Entrepreneurs in South Korea often struggle to raise capital. Though Korean venture capitalists invest several billion dollars a year—about half of which comes from government coffers—most of the money goes to well-established, profitable companies rather than true start-ups. It's not that Korean VCs hate small companies; it's just hard to make money selling them. "The Chaebol don't buy companies," says Chester Roh, a serial entrepreneur and angel investor who has taken one company public and sold one to Google. "They don't need to. They just call you up and say, 'We'll give you a good job.'"

As an American, Daniel Shin wasn't subject to these constraints. His largest institutional investor was Insight Venture Partners in New York City, where his college roommate worked as an associate. "American Koreans have a big competitive advantage," says Ji Young Park. "They can raise much larger investments from outside of Korea, and they can take business models from the U.S. It is much harder for a genuine Korean." This has a cultural component as well: "Korean Americans aren't predisposed to the Korean mindset," says Richard Min, co-founder and CEO of Seoul Space. "They're open to risk."

Min, a 38-year-old Korean American, is a former college swimmer who looks as if he could still do a couple of laps. He dresses well and talks fast, with just a hint of an accent from his native New England. He launched Seoul Space last year with two other Americans as a redoubt of Silicon Valley–style entrepreneurship in Seoul. The company offers discounted office space to start-ups, mentors them, and then introduces them to investors, in exchange for small equity stakes. "We're trying to get an ecosystem going here," Min says, leading me through a sea of mismatched office furniture at which 20 or so young people are pecking away at keyboards.

Min moved to South Korea in 2001 because he was curious about his roots and because he saw an opportunity in his dual identity. His first Korean company, Zingu, was the country's first pay-per-click advertising company. When the dot-com bust hit Seoul, he turned Zingu into a consulting firm to help large Korean companies market themselves outside the country. Two years ago, when the Korean launch of Apple's iPhone gave local software developers an easy route to international consumers, he decided that the next big opportunity was in start-ups. "You have a new generation feeling like they have a pathway that's not working for Samsung," says Min, who is winding down his ad agency in order to focus on Seoul Space. "We're at the forefront of a major shift."

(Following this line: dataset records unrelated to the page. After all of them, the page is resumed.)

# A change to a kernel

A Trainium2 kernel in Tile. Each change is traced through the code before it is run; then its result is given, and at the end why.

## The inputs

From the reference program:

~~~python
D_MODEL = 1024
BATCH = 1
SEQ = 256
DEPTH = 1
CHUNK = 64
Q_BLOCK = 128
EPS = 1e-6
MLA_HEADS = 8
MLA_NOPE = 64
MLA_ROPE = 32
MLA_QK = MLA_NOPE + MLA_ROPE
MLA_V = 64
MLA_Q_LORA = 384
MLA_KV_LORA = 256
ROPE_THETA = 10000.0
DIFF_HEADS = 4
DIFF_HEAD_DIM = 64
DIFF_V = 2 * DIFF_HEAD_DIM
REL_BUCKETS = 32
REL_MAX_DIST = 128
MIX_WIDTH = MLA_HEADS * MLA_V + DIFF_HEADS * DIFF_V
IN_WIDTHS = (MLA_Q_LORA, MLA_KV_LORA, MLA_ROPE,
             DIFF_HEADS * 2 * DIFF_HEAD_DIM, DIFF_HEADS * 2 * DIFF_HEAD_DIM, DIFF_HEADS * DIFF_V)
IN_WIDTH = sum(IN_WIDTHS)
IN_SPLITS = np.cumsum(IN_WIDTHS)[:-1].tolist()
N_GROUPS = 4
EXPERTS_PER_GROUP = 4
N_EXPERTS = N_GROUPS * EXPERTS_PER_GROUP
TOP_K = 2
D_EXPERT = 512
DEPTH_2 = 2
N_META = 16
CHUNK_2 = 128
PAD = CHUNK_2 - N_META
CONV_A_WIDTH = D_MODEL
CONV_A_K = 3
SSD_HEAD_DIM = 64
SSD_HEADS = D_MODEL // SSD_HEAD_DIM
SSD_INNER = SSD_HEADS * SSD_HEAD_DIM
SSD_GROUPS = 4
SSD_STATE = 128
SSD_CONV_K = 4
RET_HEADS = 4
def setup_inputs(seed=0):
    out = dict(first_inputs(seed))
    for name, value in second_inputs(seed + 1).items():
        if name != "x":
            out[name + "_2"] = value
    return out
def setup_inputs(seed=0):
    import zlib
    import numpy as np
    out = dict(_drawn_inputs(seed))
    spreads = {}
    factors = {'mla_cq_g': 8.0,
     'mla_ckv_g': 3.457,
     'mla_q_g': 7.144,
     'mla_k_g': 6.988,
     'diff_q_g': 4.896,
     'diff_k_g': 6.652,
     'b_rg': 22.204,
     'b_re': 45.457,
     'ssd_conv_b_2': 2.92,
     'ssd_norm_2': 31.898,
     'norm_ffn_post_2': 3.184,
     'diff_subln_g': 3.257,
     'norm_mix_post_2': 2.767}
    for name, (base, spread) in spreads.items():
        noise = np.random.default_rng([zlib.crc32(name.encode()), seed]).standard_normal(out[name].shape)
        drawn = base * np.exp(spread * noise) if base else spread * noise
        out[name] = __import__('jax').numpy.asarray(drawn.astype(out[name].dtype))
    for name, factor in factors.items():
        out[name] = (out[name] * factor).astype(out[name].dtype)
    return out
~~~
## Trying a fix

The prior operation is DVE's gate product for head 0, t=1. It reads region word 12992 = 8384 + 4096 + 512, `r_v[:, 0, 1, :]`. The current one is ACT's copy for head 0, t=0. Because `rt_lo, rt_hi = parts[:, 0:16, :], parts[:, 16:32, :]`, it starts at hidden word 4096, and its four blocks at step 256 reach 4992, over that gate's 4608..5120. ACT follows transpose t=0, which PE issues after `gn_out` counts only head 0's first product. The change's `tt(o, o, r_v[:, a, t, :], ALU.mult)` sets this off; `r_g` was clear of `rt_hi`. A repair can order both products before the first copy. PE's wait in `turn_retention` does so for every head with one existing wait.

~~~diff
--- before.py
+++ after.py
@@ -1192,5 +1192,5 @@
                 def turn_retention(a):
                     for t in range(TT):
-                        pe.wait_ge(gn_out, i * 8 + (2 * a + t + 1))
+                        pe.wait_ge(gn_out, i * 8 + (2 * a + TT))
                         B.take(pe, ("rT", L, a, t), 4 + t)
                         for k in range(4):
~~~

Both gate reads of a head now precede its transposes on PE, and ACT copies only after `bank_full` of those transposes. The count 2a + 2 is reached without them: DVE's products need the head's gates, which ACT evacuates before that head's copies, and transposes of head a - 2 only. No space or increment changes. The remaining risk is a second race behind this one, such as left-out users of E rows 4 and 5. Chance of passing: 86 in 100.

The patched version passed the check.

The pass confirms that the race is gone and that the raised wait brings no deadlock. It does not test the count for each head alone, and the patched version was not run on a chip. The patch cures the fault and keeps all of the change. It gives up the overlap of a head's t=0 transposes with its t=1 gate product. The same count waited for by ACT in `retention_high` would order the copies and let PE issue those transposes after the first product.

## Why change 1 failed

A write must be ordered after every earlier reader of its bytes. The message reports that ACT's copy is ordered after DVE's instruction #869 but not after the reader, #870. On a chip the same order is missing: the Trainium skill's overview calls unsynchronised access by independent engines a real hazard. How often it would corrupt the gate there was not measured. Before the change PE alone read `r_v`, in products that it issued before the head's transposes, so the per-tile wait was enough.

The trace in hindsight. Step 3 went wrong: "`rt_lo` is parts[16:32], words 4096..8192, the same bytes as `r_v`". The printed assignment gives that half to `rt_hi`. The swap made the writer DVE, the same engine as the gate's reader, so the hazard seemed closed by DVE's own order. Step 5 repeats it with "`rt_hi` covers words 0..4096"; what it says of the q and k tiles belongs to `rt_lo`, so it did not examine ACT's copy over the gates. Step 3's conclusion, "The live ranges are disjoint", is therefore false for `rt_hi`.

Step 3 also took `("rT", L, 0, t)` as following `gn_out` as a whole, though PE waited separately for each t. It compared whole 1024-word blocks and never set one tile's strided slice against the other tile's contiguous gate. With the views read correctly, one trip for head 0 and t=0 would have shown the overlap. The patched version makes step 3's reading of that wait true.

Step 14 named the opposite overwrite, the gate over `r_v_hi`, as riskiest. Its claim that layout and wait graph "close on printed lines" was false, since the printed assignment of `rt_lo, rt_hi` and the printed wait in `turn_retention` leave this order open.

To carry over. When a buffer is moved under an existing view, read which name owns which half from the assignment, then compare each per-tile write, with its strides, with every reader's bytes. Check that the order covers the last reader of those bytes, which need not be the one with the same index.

I had assumed that everyone working in Seoul Space was Korean, but when Min started introducing me, I realized that half of these guys were American—there was Victor from Hawaii, Peter from Chicago, Mike from Virginia. Others were Korean nationals but with a decidedly American way of looking at the world. "I was a pure engineer—one of those nerds," says Richard Choi, who came to the United States in 2002, as a freshman biomedical engineering student at Johns Hopkins. "I had no interest in business whatsoever."